Rails Bundling -- Revisited

One of the things I spent quite a bit of time on in Merb was trying to get a worker gem bundler that we could be really proud of. Merb had particular problems because of the sheer amount of gems with webbed dependencies, so we hit some limitations of Rubygems quite early. Eventually, we settled on a solution with the following characteristics:

  • A single dependencies file that listed out the required dependencies for the application
  • Only required that the gems you cared about were listed. All dependencies of those gems were resolved automatically
  • A task to go through the dependencies, get the appropriate gems, and install them (merb:gem:install)
  • Gems were installed in a standard rubygems structure inside the application, so normal Rubygems could activate and run them
  • Only the .gem files were stored in source control. These files were expanded out to their full structures on each new machine (via the merb:gem:redeploy task). This allowed us to support native gems without any additional trouble
  • When gems were re-expanded, they took into consideration gems that were already present, meaning that running the deployment task when there were no new gems added to the repo took no time at all (so it could just be added to the normal cap task).

Most importantly, the Merb bundling system relied on a mandatory one-version-per-gem rule that was enforced by keeping the dependencies file in sync with the .gem files in gems/cache. In other words, it would be impossible to have leftover gems or gem activation problems with this system.

There were, however, some flaws. First of all, it was a first pass, before we knew Rubygems all that well. As a result, the code is more clumsy than it needed to be to achieve the task in question.

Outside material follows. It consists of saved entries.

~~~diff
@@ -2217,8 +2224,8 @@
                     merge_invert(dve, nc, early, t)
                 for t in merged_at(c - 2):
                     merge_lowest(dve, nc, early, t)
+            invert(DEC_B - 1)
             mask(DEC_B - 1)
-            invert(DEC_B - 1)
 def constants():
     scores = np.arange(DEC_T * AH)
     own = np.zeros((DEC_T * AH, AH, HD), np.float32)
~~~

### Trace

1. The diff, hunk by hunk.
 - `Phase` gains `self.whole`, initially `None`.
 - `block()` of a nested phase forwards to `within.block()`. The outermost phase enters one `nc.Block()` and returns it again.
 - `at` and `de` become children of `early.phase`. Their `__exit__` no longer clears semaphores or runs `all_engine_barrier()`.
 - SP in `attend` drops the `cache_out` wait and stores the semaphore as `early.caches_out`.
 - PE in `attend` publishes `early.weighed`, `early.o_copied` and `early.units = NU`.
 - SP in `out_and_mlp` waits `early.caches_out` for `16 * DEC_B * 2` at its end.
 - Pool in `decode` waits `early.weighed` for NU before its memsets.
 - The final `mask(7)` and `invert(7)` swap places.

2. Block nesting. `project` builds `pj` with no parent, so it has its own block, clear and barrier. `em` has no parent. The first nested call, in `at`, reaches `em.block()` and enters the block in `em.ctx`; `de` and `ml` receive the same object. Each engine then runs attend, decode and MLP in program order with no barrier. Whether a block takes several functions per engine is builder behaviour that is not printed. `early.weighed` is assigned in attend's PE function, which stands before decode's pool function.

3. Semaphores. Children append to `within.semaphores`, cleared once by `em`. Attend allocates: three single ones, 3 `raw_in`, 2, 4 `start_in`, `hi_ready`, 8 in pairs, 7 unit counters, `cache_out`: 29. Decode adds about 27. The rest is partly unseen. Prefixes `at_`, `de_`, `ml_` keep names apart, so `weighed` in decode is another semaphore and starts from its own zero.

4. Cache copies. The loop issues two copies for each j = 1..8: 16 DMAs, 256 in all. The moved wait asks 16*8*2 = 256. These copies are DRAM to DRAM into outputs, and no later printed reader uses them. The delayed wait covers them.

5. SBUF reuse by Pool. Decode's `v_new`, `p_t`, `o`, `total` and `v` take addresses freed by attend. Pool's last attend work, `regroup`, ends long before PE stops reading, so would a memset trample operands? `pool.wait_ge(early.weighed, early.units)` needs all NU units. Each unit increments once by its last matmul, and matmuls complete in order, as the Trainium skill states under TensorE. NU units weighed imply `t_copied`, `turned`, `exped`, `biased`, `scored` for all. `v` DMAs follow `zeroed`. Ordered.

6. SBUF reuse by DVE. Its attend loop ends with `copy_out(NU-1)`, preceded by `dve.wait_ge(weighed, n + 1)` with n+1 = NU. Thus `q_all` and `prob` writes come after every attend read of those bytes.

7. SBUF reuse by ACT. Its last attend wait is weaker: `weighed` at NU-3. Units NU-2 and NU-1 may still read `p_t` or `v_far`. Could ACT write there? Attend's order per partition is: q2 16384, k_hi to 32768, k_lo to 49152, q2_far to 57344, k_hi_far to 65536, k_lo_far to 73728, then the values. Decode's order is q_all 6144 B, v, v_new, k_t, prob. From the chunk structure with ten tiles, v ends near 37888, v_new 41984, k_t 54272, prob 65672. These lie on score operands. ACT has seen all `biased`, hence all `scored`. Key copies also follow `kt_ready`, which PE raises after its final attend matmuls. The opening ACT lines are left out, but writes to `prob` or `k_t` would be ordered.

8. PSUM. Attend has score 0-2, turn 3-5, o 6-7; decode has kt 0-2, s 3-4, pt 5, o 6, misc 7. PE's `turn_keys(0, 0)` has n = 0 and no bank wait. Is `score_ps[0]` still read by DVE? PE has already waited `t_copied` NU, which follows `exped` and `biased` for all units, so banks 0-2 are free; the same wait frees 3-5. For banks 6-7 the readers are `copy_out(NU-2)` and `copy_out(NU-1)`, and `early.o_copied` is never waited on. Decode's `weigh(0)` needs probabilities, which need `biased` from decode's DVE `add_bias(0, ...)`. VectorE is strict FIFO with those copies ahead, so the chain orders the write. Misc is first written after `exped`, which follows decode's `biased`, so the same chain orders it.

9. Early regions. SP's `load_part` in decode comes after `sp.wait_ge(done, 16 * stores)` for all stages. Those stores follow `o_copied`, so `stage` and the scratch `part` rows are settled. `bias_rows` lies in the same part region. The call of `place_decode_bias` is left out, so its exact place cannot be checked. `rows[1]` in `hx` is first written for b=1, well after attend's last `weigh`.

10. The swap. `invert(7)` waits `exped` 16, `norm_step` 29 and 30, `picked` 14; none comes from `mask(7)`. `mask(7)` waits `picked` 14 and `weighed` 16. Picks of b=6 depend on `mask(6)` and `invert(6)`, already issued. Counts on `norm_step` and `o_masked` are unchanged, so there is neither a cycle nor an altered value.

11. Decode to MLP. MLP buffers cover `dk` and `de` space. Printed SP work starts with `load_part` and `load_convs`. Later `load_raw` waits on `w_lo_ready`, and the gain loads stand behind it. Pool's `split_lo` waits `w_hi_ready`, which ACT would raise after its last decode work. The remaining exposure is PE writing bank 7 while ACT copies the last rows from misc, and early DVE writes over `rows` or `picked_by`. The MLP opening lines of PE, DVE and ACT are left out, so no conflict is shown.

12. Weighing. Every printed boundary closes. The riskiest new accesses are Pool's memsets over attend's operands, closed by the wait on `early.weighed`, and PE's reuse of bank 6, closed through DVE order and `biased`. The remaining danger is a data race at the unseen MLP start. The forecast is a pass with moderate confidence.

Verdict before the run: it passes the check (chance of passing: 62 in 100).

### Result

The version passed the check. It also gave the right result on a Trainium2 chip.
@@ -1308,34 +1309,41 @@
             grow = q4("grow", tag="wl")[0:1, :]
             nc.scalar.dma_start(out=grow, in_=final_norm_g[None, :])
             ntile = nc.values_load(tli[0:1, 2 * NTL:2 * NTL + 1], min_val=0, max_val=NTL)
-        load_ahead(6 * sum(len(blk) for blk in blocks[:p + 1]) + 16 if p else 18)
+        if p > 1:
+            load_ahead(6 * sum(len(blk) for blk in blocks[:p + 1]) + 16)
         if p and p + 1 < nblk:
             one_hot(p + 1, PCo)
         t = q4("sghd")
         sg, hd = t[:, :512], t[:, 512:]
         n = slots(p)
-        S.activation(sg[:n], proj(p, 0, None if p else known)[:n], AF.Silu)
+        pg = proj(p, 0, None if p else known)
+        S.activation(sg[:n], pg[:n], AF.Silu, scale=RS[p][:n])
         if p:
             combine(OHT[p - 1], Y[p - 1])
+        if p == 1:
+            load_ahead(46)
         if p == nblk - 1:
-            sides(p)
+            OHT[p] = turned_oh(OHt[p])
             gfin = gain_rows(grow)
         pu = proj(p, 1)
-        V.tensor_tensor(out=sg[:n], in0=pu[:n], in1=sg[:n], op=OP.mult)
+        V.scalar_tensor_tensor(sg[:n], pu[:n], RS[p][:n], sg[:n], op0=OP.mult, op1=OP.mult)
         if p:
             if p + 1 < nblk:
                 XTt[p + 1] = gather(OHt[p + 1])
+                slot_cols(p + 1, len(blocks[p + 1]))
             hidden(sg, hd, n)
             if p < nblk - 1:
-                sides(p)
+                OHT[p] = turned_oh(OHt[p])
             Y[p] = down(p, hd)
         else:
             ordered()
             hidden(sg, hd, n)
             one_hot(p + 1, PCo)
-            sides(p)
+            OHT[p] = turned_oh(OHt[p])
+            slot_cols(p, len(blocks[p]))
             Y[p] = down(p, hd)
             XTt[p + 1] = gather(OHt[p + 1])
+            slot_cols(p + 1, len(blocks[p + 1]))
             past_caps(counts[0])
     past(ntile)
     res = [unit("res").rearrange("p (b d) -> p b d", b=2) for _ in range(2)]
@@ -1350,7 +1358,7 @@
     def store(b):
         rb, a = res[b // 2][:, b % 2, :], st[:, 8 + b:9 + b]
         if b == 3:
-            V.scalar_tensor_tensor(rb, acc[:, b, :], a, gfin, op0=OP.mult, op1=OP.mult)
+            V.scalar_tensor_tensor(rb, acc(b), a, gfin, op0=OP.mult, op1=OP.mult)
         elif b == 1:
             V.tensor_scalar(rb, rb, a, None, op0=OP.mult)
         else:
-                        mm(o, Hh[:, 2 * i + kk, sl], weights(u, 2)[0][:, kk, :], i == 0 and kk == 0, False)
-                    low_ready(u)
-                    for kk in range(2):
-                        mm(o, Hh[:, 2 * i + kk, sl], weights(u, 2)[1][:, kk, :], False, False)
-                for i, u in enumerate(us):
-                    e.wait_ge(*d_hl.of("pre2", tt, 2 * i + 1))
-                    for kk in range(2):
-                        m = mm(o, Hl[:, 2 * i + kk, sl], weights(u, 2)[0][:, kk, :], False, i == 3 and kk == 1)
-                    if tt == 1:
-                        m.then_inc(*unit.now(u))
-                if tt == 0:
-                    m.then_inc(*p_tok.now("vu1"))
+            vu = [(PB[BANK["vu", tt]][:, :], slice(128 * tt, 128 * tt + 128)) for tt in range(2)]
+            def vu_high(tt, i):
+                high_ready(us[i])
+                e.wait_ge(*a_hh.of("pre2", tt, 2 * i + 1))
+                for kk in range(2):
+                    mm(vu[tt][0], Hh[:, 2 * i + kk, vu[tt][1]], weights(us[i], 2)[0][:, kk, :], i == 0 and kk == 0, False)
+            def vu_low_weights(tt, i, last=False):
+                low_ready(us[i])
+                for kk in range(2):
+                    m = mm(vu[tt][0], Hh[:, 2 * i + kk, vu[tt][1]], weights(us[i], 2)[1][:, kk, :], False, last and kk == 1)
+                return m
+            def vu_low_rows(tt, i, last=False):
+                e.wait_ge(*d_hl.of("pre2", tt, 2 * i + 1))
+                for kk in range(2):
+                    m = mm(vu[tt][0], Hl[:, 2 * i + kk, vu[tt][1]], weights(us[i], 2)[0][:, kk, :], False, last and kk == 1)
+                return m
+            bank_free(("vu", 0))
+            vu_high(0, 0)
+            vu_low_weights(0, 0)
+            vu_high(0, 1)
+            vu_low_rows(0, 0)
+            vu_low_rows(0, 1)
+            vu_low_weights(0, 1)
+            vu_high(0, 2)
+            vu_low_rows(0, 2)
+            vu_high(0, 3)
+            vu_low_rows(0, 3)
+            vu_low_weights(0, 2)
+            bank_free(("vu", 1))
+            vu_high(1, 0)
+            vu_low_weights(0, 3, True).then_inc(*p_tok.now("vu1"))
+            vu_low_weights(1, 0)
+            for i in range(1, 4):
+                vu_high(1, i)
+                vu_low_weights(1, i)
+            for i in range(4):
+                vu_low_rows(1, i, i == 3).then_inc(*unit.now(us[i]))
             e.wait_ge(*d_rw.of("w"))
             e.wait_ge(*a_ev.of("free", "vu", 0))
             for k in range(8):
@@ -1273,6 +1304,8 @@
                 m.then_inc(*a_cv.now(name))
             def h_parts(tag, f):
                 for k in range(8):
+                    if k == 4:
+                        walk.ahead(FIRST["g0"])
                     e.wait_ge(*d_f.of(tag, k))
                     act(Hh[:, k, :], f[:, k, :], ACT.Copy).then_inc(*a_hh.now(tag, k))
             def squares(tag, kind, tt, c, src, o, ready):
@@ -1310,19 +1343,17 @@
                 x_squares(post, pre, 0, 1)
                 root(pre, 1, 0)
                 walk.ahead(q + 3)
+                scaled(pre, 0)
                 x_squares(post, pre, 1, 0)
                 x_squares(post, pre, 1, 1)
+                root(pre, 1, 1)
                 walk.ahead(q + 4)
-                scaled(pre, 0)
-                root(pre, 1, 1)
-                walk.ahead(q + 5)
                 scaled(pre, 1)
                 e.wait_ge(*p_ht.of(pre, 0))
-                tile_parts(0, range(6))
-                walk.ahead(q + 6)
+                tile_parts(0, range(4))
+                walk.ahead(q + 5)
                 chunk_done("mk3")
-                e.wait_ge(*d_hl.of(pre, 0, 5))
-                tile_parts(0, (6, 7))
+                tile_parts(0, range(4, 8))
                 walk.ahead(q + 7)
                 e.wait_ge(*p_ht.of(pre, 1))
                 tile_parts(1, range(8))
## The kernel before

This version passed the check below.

Second, it was coupled to Merb's dependencies DSL and runtime loader (as well as thor), making it somewhat difficult to port to Rails cleanly. It has since been ported, but it is not really possible to maintain the underlying bundling bits independent of the Rails/Merb parts.

Most importantly, while we did solve the problem of conflicting gems to a reasonable extent, it was still somewhat possible to get into a conflicting state at installation time, even if a possible configuration could be found.

For Rails, we've discussed hoisting as much of this stuff as possible into Rubygems itself or a standard library that Rails could interact with, that could also be used by others who wished to bundle gems in with an application. And we have a number of projects at Engine Yard that could benefit from a standard bundler that was not directly coupled with Rails or Merb.

It's too early to really use it for anything, but Carl and I have made a lot of progress on a gem bundler along these lines. A big part of the reason this is possible is a project I worked on with Tim Carey-Smith a while back (he really did most of the work) called GemResolver. GemResolver takes a set of dependencies and a gem source index and returns back a list of all of the gems, including their dependencies, that need to be installed to satisfy the original list. It does a search of all options, so even if the simple solution would have resulted in the dreaded activation error, it will still be able to find a solution if one exists.

Unlike the Merb bundler, the new bundler does not assume a particular DSL for specifying dependencies, making it suitable for use with Rails, Merb or other projects that wish to have their own DSL for interacting with the bundler. It works as follows:

  • A Manifest object that receives a list of Rubygems sources and dependencies for the application
  • The bundler then fetches the full gem list from each of the sources and resolves the dependencies using GemResolver (which we have merged into the bundler)
  • Once the list is determined, each of the .gem files is retrieved from their sources and stashed
  • Next, each gem is installed, without the need to download their dependencies, since the resolution process has already occurred. This guarantees a single gem per version and a working environment that will not produce activation errors in any circumstance
  • This second step can be run in isolation from the first, so it is possible to expand the gems on remote machines. This means that you can store just the necessary .gem files in version control, and be entirely isolated from network dependencies for deployments
  • Both the fetching and installation steps will not clobber existing .gem files or installed gems, so if there are no new gems, those steps take no time
  • After installation is complete, environment-specific load-path files are created, which means:
  • The bundler will be able to work with or without Rubygems, even though the installed gems are still inside a normal Rubygems structure.

I am providing all this detail for the curious. In the end, as a user, your experience will be quite simple:

  1. List out your dependencies, including what environments those dependencies should be used in
  2. Run rake gem:install
  3. Run your Rails app

In other words, quite similar to the existing gem bundling solution, with fewer warts, and a standard system that you can use outside of Rails if you want to.